3/4 times I try to make/rebuild a Colab based demo from scratch in a suitable non Colab environment… the setup instructions are caring degrees of wrong. From the little mistakes like under specific requirements that are now broken due to transient dependency changes, to completely wrong because everything has changed to the absolute worst version of all, the never even written down.

I find Colab is a subtle form of lock in by providing useful crutches … by leaning on the crutches of Colab handing all this hard dependency and environment management stuff you never need to learn how to do it any better than necessary to function on Colab… to draw a somewhat nasty analogy using terminology from the DevOps world, good dependency and build tools make a folder full of code like cattle, you can blow it away and rebuild it when you want, but Colab let’s you raise a pet by hand and then just magically clones it whenever you or someone else need a copy.


Yes, that has been my exact experience with folks who work within Colab and other Jupyter-like things:

    1. They assume everyone has access to the same environment they do

    2. They often don't understand anything about the infrastructure that's running their stuff

    3. They produce very interesting work (such as this particular TTS work)

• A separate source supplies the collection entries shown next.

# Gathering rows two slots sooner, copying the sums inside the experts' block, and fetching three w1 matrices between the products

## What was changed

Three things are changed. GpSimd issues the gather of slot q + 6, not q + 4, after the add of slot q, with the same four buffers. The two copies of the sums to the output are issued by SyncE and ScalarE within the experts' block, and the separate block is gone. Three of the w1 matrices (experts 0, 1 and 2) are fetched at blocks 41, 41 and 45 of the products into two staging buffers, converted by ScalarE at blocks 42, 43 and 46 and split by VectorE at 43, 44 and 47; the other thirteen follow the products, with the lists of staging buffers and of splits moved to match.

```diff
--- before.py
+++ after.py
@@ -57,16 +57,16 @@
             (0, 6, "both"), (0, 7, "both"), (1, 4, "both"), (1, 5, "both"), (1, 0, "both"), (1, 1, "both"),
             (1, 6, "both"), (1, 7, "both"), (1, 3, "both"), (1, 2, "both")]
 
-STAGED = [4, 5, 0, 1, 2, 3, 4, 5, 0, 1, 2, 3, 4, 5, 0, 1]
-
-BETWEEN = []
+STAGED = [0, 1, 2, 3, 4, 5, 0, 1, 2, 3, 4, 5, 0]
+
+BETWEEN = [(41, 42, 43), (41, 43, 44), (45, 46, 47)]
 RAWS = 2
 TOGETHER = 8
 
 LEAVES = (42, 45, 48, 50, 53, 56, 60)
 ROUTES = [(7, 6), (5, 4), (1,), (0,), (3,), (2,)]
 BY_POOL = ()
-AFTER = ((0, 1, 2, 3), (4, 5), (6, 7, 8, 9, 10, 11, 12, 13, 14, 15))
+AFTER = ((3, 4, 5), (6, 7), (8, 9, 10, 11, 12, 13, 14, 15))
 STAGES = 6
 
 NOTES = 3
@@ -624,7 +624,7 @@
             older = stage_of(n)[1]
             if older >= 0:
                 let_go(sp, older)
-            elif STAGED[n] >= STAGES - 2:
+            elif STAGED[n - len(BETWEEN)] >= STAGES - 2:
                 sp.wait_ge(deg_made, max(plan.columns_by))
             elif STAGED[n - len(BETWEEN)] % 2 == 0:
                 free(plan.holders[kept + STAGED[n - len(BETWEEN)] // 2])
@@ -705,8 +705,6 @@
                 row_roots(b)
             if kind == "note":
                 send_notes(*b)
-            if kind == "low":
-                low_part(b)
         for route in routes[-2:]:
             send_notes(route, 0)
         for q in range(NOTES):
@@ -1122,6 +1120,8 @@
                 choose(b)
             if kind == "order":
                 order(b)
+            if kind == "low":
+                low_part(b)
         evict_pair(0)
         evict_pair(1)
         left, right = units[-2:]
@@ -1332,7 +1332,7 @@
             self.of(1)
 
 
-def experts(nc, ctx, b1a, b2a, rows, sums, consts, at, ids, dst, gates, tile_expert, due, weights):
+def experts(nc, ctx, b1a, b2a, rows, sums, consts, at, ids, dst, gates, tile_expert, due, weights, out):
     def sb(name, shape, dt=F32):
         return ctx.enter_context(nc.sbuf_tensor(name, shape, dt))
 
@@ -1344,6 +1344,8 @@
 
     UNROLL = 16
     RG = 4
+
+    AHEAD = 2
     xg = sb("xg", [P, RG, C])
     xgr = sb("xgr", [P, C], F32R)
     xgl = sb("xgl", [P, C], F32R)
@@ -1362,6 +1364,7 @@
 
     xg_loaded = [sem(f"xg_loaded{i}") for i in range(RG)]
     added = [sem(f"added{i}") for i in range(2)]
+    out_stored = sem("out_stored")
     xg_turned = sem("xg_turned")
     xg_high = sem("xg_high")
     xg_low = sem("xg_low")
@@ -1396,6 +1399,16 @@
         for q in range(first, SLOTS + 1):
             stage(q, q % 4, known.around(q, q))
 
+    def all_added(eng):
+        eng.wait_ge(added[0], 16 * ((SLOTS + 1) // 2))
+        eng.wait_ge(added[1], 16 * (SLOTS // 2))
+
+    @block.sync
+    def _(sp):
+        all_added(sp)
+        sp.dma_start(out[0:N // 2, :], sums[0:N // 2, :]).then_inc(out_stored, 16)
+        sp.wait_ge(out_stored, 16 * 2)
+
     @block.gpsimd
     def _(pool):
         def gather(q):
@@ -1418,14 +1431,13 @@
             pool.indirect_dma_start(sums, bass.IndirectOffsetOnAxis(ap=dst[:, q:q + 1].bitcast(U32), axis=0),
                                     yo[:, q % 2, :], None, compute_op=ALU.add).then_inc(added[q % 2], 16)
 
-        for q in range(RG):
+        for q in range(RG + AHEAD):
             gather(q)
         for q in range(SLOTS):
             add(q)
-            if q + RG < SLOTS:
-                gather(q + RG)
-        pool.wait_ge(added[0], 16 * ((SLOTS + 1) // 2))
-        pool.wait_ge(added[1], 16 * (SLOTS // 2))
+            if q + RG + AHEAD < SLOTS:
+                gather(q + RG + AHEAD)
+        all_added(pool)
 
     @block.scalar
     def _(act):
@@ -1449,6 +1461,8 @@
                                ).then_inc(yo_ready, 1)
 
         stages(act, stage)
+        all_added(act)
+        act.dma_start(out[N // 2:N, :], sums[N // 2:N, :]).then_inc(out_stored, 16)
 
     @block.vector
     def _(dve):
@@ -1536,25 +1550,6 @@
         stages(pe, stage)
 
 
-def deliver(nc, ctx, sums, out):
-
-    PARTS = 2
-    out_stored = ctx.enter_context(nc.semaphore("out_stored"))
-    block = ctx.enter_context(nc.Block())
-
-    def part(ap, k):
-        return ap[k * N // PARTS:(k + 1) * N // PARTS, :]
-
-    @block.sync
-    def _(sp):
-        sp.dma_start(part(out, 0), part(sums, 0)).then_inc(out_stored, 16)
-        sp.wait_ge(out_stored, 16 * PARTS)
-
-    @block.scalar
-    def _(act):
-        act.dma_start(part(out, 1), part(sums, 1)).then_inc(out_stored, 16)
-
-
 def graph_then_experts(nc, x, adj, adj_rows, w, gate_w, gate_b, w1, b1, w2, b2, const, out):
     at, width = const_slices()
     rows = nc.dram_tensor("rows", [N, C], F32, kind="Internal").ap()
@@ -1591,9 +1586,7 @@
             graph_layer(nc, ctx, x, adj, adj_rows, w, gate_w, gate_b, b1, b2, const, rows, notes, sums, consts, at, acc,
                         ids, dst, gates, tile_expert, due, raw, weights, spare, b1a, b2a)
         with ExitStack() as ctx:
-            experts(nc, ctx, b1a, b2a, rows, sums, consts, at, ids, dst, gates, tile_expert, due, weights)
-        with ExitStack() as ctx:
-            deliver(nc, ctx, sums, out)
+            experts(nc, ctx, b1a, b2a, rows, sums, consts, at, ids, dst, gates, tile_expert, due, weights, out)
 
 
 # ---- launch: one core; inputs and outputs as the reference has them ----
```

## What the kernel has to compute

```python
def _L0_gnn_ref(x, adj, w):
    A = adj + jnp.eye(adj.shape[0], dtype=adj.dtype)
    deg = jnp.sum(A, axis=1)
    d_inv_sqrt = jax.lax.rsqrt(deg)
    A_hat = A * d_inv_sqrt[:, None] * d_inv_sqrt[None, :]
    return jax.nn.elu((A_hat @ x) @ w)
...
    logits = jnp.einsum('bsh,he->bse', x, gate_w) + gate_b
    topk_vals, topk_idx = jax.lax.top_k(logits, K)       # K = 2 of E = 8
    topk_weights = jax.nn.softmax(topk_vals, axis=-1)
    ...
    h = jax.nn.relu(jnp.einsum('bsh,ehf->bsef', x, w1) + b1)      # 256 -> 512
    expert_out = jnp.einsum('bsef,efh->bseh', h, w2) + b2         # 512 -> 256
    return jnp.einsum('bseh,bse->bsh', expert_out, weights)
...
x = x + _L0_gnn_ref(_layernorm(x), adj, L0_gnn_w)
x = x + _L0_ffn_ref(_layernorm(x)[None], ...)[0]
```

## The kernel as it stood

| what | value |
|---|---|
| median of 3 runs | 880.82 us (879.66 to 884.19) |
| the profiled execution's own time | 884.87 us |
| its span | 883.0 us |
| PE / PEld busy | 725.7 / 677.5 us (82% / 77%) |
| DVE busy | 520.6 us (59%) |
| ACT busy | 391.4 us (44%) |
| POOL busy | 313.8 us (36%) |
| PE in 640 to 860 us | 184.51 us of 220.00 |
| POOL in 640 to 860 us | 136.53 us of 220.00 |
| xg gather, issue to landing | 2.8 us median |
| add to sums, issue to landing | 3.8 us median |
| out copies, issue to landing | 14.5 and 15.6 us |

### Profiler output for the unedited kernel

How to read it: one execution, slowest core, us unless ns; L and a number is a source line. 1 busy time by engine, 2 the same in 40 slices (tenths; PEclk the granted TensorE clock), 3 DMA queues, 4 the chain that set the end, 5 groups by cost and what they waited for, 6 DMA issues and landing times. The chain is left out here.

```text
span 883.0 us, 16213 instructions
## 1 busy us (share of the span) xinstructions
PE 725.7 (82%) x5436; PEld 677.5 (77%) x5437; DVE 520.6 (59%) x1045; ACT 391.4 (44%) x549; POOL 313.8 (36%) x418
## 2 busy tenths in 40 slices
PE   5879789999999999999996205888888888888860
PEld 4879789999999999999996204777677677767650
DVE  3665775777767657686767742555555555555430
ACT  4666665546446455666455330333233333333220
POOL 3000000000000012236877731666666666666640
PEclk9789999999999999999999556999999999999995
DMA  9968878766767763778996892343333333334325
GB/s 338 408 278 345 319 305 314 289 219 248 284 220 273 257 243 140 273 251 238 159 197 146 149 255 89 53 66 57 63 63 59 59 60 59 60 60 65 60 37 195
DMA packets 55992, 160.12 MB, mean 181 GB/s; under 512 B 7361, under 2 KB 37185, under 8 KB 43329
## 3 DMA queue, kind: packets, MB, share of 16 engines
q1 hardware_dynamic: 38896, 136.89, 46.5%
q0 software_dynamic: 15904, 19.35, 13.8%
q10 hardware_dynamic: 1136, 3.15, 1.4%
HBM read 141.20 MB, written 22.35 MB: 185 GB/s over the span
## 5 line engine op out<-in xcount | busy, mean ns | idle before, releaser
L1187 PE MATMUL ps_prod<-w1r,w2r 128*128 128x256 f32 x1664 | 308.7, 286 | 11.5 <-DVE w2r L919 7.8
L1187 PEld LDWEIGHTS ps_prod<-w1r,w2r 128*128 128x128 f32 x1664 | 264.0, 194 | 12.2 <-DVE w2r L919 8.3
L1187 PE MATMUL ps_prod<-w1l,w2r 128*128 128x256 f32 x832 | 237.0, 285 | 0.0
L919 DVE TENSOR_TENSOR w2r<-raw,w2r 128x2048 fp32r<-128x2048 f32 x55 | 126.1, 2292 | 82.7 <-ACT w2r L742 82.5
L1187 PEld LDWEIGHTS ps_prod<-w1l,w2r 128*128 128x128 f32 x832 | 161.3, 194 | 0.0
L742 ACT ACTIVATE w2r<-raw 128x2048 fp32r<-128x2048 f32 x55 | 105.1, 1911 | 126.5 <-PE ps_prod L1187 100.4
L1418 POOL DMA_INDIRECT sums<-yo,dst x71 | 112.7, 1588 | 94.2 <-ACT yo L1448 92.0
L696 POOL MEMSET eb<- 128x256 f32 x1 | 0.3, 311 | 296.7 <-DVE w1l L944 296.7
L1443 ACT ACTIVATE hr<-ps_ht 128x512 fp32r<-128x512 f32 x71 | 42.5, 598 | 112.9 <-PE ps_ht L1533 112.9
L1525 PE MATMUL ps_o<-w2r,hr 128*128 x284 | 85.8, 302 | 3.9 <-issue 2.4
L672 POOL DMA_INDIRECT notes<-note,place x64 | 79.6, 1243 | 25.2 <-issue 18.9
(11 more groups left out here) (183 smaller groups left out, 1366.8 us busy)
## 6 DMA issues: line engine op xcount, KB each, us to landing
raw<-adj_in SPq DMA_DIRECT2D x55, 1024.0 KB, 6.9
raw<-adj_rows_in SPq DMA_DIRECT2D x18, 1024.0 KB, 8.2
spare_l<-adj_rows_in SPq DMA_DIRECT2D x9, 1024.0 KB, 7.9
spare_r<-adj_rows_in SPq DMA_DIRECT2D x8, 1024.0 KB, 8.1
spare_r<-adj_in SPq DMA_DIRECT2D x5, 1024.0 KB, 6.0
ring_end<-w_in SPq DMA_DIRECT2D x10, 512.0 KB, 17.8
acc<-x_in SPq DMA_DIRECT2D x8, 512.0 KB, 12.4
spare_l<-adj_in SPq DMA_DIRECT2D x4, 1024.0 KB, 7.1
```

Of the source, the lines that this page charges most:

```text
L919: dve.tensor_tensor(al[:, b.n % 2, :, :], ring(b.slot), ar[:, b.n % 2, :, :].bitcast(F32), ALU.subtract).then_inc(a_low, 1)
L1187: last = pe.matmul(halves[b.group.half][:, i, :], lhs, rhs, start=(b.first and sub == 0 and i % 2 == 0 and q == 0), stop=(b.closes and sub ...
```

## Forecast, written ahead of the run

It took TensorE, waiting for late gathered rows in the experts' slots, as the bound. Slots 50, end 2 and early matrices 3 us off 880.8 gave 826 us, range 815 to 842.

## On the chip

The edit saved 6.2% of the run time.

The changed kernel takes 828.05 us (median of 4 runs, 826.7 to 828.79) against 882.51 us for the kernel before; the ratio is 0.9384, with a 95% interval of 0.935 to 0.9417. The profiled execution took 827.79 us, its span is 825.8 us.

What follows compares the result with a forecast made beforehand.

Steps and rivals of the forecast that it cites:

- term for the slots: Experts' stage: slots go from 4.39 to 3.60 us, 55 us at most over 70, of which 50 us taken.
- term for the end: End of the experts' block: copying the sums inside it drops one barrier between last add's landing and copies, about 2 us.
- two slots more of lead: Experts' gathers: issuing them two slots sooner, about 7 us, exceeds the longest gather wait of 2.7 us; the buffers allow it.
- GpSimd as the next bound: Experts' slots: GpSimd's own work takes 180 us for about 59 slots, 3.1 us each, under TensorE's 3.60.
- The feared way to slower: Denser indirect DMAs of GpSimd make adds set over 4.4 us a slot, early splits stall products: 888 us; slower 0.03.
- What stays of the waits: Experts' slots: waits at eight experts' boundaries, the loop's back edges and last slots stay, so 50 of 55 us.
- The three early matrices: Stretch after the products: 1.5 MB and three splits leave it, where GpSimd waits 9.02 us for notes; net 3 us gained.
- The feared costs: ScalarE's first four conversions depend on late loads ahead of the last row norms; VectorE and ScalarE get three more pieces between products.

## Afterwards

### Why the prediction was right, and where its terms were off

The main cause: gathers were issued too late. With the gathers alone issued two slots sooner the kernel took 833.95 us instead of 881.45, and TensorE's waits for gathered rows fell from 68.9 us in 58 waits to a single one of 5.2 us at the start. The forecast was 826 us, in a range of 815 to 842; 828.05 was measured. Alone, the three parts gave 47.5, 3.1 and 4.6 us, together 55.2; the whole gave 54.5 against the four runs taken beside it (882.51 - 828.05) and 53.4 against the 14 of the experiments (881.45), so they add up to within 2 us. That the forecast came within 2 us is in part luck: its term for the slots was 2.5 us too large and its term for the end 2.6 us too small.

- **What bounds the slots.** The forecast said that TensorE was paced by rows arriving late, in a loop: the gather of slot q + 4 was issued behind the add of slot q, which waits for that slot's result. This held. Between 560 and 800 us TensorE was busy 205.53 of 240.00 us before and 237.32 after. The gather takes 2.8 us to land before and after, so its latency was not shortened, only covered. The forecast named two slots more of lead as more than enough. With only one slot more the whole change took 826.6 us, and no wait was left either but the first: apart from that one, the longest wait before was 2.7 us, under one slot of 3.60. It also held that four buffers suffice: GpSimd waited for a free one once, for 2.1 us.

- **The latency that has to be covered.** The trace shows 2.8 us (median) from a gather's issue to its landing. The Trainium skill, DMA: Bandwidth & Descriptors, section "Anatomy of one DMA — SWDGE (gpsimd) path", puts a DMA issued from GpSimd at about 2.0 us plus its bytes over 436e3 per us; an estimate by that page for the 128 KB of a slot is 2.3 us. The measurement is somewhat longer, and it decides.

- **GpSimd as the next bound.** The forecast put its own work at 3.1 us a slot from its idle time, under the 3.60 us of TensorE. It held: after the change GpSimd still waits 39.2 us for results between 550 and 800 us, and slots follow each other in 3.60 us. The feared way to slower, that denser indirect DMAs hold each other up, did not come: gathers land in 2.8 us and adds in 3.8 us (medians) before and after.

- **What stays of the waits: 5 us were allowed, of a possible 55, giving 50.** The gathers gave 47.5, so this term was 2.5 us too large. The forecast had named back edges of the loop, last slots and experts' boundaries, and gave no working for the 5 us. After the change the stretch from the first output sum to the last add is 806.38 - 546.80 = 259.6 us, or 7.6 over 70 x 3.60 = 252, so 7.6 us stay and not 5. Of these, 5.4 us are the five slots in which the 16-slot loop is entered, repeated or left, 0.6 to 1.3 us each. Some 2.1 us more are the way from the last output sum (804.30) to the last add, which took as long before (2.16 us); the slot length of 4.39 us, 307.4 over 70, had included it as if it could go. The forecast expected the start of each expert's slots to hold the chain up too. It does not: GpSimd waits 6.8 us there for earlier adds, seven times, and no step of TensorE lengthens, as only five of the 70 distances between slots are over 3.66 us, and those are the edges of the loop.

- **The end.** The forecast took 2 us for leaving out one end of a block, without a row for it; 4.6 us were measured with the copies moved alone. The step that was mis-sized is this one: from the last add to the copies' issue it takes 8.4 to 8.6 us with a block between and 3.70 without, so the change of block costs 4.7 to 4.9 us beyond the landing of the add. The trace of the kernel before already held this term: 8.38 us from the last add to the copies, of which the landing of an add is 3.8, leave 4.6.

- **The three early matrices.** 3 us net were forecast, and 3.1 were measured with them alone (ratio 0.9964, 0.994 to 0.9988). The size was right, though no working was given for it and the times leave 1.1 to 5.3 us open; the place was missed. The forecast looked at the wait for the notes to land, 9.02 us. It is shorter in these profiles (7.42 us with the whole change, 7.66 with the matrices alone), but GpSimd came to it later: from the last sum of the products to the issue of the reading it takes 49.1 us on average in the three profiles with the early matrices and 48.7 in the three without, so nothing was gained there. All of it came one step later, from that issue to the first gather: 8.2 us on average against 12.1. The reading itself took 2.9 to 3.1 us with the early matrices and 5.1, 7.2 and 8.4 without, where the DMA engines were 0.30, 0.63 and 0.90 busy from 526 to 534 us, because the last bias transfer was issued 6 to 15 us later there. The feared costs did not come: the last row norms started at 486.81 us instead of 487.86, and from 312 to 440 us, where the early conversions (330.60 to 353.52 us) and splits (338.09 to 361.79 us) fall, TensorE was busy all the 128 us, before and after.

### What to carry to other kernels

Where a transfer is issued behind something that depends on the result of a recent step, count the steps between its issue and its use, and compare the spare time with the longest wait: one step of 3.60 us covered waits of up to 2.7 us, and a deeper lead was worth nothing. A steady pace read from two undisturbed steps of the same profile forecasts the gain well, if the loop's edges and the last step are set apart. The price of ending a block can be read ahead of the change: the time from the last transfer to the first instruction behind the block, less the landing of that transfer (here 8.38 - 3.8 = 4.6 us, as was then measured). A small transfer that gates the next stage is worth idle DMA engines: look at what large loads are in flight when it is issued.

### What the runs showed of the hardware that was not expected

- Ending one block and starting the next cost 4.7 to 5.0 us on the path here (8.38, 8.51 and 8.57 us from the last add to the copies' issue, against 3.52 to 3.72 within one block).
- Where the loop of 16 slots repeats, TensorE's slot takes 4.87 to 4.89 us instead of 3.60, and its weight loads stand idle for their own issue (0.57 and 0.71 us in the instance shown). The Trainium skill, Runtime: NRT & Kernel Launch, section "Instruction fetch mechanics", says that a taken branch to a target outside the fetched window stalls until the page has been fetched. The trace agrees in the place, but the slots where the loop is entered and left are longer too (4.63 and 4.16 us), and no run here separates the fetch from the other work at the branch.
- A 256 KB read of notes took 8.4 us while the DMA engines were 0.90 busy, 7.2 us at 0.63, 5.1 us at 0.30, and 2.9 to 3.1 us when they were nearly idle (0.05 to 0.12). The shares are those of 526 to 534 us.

    4. They drop 90% of their potential audience within 5 mn because the bloody thing lives in a weird cloud-only environment or requires a nightmarish stack of dependencies to run on a local machine and basically can't be simply integrated in a larger pipeline (e.g. a simple shell script).
My experience has been that getting ML researchers to get their head out of colab's ass and learn to type things like "ls" and "cd" is really hard.


Jupyter has similar issues with bad environments but it’s usually much closer to “didn’t get my dependency versions right” or “this could theoretically run with less junk” and things like that.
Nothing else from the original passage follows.